Information property: Within the age of AI, proprietary datasets could also be extra helpful than patents. A Canadian firm that has accrued ten years of agricultural sensor information, affected person genomics, or autonomous automobile telemetry has constructed a barrier that can’t be reverse engineered and can’t be replicated on an affordable timescale by even a well-capitalized competitor. Information moats compound over time.
Community results and switching prices
A platform enterprise built-in deeply into buyer workflows — by way of proprietary APIs, licensed integrations, or branded coaching ecosystems — creates lock-in that patents would by no means obtain. The IP technique right here is defensive: guaranteeing that emblems, copyrights, and contractual phrases defend the ecosystem you’ve constructed. Many Canadian B2B SaaS corporations have sturdy community results and weak IP safety for them.
Regulatory information exclusivity
In life sciences and agtech, regulatory approval packages confer information exclusivity durations that operate as IP safety impartial of patents. Canadian corporations that focus completely on patent technique whereas ignoring the regulatory IP layer are leaving important worth on the desk.
The businesses which have constructed sturdy aggressive benefits by way of IP — the Qualcomms, the Intels, the pharmaceutical majors — don’t merely file patents. They construct interlocking methods of safety. They establish what’s value patenting (the blocking claims, not the ornamental ones), what’s value holding secret, what ought to turn out to be a regular, and what needs to be licensed strategically to construct ecosystem dependency. They audit their portfolios commonly and abandon weak patents fairly than paying upkeep charges on lifeless weight.
For Canada to compete on this atmosphere, we have to intervene at a number of ranges concurrently. Accelerators and incubators ought to require IP technique as a part of founding workforce training — the query “what’s your IP technique?” must embody commerce secrets and techniques, information governance, requirements participation and regulatory exclusivity, not simply “have you ever filed a patent?”
Authorities applications supporting IP ought to explicitly fund commerce secret governance infrastructure: authorized templates, cybersecurity frameworks and coaching for the HR, authorized and engineering workers who implement secrecy protocols. And subsidizing Canadian firm participation in ISO, IEEE, ITU, and 3GPP processes for applied sciences the place Canada has analysis management — quantum, AI security, clear vitality protocols — would embed Canadian IP into the foundations of worldwide commerce in a method that no patent portfolio can replicate.

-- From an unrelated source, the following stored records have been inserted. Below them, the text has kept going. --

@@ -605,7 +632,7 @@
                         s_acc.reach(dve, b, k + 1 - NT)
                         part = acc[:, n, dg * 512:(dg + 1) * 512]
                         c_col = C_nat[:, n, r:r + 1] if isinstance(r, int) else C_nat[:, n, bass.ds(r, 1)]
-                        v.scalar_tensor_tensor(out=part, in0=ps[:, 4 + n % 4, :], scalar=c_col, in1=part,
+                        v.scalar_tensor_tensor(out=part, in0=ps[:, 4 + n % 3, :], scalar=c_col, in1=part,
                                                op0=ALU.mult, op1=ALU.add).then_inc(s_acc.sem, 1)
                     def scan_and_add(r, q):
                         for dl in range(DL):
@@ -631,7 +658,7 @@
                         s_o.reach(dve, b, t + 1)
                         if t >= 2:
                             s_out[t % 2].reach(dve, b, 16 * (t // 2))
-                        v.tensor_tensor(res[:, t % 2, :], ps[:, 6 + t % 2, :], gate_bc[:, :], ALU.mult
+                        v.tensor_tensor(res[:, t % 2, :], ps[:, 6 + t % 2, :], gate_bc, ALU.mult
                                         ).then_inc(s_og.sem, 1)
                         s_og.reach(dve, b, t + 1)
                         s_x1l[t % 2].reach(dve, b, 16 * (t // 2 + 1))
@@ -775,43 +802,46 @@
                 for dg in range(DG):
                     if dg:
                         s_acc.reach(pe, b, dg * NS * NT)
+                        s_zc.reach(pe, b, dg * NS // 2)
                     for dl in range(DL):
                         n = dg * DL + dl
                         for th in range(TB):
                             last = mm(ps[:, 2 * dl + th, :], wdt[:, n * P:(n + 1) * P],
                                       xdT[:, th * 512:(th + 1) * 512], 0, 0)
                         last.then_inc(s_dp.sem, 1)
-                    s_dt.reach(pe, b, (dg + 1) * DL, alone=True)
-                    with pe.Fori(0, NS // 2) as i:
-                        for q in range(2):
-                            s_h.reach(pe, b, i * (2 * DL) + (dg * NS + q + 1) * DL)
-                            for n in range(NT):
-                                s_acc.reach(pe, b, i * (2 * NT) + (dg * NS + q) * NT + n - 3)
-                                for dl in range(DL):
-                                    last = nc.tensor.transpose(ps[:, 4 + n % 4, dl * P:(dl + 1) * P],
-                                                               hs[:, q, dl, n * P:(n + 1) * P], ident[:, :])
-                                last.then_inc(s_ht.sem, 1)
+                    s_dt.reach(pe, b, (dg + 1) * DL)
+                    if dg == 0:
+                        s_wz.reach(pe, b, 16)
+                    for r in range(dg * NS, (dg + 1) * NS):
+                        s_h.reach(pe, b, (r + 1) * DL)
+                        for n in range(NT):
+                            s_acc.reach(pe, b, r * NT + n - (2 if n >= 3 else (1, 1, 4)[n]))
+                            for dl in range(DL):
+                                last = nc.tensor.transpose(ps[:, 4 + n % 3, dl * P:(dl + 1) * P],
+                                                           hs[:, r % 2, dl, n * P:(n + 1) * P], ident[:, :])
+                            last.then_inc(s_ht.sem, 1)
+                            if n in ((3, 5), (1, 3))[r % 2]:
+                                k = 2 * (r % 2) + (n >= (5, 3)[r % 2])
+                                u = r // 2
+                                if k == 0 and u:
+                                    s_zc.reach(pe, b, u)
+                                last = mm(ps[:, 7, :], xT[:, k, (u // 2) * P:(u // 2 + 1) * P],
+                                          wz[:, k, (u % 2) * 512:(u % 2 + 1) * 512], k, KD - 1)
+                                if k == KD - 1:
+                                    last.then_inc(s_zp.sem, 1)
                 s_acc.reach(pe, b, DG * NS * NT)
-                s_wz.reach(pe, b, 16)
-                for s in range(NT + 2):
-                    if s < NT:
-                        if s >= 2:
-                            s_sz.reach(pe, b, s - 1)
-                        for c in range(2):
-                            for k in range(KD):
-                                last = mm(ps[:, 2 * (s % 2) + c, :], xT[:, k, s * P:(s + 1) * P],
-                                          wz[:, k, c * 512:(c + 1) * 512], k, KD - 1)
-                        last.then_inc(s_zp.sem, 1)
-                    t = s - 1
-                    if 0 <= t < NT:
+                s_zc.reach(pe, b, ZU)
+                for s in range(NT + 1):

The nationwide dialog Canada wants is just not “file extra patents.” It’s “construct actual moats.” Generally a patent is the precise device. Typically it’s not. All the time, it’s only one device in a strategic system. A patent filed and not using a commercialization plan is a disclosure doc on your rivals. A commerce secret with out governance is a lawsuit ready to occur. Information with out licensing phrases is a free useful resource for whoever aggregates it first. Requirements participation skipped is market construction written by another person.
We’ve realized to need the submitting cupboard. Now let’s be taught to construct the moat.
Louis Carbonneau is the founder and CEO of Tangible IP, a patent advisory and brokerage agency.